When you spot something in a pin that you’d like to know more about, tap on the search tool that’ll appear in the corner of the image. Then select the specific part of the pin you’re interested in (kind of like cropping the image), and Pinterest’s deep learning algorithm will scan that selection and pull up associated pins that it thinks match. The company says that you’ll be able to further filter the results by topic.


This new visual search tool builds upon services that Pinterest has debuted over the past couple of years. Two years ago, the company debuted Related Pins, which showed you results based on pins you’ve liked or things that you’ve saved on boards.That capability was updated earlier this year when Pinterest enhanced its search with deep learning and announced plans to utilize object recognition (!), through its acquisition of VisualGraph.

Another key component of this visual search tool is Guided Search, which launched in 2014. This is a tool that provides you with pins based on what you’ve typed into your search — even if you didn’t know exactly what you’re looking for. Kevin Ma, software engineer on Pinterest’s Discovery team, stated previously, “Since its launch, Guided Search has become an important driver of Pinterest search traffic and Pinner engagements.”

Pinterest said that it took four engineers a few months to develop the core functionality of this visual search system. The company collaborated with the Berkeley Vision and Learning Center to apply deep learning to analyze images across its “annotated dataset of billions of pins.” As a result of this project, the team built a distributed index and search system with open source tools to enable Pinterest’s back end to scan the massive numbers of images within Pinterest’s database.

The collaboration with the Berkeley Vision and Learning Center isn’t surprising, as the two have a pre-existing partnership. In fact, the center’s director, Professor Trevor Darrell, is an advisor to the company, and Pinterest has hired two of the center’s alumni.

With the initial application of deep learning, you can expect some errors, but Pinterest said that as you post to the site, the technology will adapt, making visual discovery that much better.

This visual search capability will likely mesh well with Pinterest for both users and brand advertisers.
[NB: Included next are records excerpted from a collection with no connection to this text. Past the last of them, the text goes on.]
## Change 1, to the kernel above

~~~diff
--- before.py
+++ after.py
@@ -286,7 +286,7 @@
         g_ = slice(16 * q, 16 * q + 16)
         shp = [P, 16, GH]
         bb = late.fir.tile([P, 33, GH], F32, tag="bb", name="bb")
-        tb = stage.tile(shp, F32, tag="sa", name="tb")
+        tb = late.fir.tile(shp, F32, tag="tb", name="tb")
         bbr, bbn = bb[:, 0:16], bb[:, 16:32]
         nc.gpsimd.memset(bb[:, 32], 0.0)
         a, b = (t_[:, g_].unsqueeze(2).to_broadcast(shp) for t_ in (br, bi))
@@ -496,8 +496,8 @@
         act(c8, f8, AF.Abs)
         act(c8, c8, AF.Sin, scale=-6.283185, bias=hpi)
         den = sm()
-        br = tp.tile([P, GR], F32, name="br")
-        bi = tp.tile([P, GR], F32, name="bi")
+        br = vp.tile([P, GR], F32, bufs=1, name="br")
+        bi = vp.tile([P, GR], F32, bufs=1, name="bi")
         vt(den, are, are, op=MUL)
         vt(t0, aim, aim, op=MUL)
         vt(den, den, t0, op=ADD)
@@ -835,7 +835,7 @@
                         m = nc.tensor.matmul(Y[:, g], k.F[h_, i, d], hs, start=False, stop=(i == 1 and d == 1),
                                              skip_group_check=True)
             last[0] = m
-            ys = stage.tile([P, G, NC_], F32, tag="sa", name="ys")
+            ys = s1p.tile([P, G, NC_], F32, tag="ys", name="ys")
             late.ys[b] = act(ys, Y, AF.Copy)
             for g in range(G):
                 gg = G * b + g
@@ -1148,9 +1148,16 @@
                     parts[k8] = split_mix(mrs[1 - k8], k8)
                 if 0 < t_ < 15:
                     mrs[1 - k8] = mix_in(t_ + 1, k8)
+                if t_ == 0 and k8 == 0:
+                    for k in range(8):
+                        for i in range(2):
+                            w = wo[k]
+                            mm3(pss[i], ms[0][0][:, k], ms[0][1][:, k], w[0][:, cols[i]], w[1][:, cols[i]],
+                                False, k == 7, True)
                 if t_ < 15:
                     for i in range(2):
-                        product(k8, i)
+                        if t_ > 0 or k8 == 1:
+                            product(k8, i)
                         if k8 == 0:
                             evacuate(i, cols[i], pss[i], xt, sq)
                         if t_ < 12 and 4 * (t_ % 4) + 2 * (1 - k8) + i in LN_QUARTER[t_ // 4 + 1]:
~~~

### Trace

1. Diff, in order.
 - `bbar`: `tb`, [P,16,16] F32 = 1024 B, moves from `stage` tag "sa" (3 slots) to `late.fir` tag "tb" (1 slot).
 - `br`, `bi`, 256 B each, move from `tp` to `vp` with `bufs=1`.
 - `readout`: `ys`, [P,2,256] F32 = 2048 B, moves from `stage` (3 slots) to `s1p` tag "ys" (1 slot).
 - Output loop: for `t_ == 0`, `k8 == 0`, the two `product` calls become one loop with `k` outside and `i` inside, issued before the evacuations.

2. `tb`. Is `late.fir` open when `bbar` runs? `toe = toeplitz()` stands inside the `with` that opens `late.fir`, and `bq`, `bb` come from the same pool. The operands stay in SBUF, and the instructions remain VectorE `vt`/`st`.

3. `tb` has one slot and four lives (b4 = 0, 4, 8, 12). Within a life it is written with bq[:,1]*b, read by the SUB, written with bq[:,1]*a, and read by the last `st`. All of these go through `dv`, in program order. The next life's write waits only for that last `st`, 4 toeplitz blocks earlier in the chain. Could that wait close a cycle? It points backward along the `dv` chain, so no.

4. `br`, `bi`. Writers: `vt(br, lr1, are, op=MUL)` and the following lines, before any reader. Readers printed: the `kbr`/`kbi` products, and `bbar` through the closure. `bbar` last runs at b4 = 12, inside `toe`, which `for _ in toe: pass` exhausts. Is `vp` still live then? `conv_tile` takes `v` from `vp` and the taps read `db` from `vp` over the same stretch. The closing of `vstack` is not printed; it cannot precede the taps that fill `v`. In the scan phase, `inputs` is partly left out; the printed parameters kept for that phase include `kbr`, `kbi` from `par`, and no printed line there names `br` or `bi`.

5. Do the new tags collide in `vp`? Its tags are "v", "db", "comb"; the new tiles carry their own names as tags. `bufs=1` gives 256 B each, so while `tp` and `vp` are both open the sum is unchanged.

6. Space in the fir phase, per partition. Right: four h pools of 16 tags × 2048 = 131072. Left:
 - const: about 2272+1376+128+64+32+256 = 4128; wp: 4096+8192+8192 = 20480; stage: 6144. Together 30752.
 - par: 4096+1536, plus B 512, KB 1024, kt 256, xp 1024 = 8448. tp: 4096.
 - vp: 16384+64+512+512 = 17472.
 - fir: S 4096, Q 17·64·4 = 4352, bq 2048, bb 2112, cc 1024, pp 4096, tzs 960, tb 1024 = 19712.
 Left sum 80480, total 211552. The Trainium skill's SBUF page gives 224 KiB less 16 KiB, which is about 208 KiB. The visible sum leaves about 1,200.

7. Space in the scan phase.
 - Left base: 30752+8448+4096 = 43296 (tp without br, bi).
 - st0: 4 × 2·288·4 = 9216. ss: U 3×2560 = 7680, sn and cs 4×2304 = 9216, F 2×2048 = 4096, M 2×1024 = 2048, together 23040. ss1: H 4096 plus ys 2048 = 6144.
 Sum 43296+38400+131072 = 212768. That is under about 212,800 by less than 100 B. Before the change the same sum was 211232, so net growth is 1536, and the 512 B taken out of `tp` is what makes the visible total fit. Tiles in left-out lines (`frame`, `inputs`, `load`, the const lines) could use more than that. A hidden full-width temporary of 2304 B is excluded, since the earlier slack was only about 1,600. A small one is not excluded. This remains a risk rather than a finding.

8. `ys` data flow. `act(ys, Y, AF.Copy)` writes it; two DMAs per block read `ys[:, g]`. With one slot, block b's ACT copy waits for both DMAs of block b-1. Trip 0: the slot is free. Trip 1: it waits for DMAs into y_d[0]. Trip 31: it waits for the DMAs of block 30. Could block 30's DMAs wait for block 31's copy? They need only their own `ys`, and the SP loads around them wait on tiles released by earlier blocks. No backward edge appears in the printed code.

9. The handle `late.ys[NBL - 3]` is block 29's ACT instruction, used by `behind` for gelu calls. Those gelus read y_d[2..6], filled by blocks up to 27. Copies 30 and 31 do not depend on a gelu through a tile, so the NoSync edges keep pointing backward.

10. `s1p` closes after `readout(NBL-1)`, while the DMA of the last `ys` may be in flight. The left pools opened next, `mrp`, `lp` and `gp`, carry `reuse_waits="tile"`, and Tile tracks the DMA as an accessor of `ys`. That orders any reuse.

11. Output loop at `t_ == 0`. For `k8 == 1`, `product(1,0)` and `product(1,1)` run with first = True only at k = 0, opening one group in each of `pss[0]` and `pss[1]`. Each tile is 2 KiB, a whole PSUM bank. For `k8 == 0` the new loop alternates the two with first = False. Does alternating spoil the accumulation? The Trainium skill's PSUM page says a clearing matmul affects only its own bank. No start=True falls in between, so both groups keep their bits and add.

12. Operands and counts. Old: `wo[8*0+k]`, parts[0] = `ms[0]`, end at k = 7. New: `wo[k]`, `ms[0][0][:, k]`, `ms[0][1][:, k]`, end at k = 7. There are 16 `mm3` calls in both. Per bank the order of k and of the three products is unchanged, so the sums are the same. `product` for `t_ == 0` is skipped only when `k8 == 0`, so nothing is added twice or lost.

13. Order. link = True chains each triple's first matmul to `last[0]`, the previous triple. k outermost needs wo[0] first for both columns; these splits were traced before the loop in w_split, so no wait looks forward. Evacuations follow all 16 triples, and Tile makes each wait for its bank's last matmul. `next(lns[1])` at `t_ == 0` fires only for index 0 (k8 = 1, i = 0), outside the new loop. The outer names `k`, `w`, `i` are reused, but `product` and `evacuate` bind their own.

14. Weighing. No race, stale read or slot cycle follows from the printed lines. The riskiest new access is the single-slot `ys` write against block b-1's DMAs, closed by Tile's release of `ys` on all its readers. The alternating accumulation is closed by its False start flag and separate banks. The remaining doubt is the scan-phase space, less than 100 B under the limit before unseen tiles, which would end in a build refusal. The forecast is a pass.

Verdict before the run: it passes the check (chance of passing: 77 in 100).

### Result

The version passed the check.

For the former, it’ll become easier to find things by just pointing and clicking (in a manner of speaking). Brands, on the other hand, may see an opportunity to apply a Promoted Pin, so if you’re looking for a dining room table from IKEA, or perhaps a suit from Tom Hardy, or even that Omega watch from the new James Bond movie Spectre, brands can have their pins show up in your feed as being related. Pinterest hasn’t disclosed how this will work, but it’s something we will likely see in future.

Pinterest certainly isn’t the only one deploying image recognition to improve search — Google, Facebook, and Snapchat (to name a few) have also been utilizing the technology — but the recent development is significant for the company. Billing itself as a visual search and discovery engine, Pinterest wants to become the new Google, giving users the ability to just browse and click to find what they’re interested in. And if a picture is worth a thousand words, these pins will definitely say a lot.